UPDATE:
I opened an issue on the OpenMPI GitHub repo and with the help of some of the developers we were able to find two options to solve my issue:
- Use the official arch linux OpenMPI package
- Configure your OpenMPI build with
--with-pmix=external
Original post:
I have been running into the same issue for weeks now.
In my experience, MPI_File_open
hangs every second time it is called. Here is a minimal working example that displays this behaviour:
#include <mpi.h>
#include <stdio.h>
#include <stdlib.h>
int main(int argc, char* argv[]) {
MPI_Init(&argc, &argv);
int my_rank;
MPI_Comm_rank(MPI_COMM_WORLD, &my_rank);
MPI_File handle;
int access_mode = MPI_MODE_CREATE /* Create the file if it does not exist */
| MPI_MODE_WRONLY; /* Open the file for writing only */
printf("[MPI process %02d] About to open file.\n", my_rank);
if (MPI_File_open(MPI_COMM_WORLD, "file.tmp", access_mode, MPI_INFO_NULL,
&handle) != MPI_SUCCESS) {
printf("[MPI process %02d] Failure in opening the file.\n", my_rank);
MPI_Abort(MPI_COMM_WORLD, EXIT_FAILURE);
}
printf("[MPI process %02d] File opened successfully.\n", my_rank);
if (MPI_File_close(&handle) != MPI_SUCCESS) {
printf("[MPI process %02d] Failure in closing the file.\n", my_rank);
MPI_Abort(MPI_COMM_WORLD, EXIT_FAILURE);
}
printf("[MPI process %02d] File closed successfully.\n", my_rank);
MPI_Finalize();
return EXIT_SUCCESS;
}
And an example of the behaviour:
mpicc MPIWriteTest.c
mpiexec -n 2 ./a.out
[MPI process 00] About to open file.
[MPI process 01] About to open file.
[MPI process 00] File opened successfully.
[MPI process 01] File opened successfully.
[MPI process 00] File closed successfully.
[MPI process 01] File closed successfully.
mpiexec -n 2 ./a.out
[MPI process 00] About to open file.
[MPI process 01] About to open file.
^C%
mpiexec -n 2 ./a.out
[MPI process 00] About to open file.
[MPI process 01] About to open file.
[MPI process 01] File opened successfully.
[MPI process 00] File opened successfully.
[MPI process 01] File closed successfully.
[MPI process 00] File closed successfully.
mpiexec -n 2 ./a.out
[MPI process 00] About to open file.
[MPI process 01] About to open file.
^C%
This behaviour occurs whether or not the file being opened already exists or not.

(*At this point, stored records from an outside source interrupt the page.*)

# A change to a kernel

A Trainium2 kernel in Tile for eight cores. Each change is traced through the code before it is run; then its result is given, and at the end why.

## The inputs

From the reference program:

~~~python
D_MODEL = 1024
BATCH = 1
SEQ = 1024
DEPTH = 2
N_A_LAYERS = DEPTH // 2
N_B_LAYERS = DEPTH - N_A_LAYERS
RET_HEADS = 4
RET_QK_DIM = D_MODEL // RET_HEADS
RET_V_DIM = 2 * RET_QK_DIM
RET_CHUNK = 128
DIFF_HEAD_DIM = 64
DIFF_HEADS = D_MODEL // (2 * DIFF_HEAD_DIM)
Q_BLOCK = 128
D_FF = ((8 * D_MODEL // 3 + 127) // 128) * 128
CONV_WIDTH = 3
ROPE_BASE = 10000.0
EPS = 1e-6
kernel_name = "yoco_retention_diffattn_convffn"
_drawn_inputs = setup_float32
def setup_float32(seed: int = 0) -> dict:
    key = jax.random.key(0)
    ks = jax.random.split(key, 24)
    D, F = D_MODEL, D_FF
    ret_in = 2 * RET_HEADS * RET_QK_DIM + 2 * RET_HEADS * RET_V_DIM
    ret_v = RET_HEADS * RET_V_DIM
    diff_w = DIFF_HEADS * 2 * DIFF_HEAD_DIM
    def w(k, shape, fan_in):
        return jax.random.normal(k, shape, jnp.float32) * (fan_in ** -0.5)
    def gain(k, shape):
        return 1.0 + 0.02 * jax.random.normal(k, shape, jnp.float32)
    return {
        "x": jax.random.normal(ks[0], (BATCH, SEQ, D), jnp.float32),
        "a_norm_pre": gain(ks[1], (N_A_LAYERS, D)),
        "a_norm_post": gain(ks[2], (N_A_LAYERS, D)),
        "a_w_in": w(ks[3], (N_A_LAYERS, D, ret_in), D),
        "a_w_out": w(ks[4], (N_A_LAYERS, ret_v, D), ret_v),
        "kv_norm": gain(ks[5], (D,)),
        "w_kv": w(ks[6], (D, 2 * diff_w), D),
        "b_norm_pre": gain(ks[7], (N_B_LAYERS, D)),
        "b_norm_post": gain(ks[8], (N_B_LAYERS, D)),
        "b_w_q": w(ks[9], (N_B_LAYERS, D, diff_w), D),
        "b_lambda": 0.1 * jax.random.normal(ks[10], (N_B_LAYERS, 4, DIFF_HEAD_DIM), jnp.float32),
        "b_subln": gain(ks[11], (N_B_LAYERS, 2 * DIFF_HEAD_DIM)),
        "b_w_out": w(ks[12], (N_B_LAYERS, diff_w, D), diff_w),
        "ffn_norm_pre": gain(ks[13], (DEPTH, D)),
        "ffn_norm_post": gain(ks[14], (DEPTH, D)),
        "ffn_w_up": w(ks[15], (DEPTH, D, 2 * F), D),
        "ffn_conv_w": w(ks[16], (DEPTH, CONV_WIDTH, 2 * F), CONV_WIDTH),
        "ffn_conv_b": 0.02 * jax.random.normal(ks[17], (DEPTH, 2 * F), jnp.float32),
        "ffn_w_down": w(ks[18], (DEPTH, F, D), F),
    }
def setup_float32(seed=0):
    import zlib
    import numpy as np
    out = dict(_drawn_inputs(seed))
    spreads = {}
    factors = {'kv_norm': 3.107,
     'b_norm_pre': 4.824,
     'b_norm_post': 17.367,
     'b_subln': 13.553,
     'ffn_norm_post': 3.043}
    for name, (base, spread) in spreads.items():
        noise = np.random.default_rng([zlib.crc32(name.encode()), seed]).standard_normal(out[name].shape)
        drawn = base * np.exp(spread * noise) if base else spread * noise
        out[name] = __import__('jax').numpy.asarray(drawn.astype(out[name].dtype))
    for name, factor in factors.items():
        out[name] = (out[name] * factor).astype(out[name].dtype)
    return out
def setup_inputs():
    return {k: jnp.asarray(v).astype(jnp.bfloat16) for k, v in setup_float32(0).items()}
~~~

This behaviour does not coincide with any changes in the version of OpenMPI I am running. I first encountered it around 2023-08-21 on v4.1.4, which I had been running without issue for almost a year at that point. I have since upgraded to v4.1.5 but this didn’t change anything. This makes me think that the issue is due to something that occurred during a Manjaro update.
My first suspicion was that this was caused by the upgrade to gcc-13 in the 2023-06-04 stable update. I therefore tried recompiling OpenMPI using gcc-12, but this had no effect.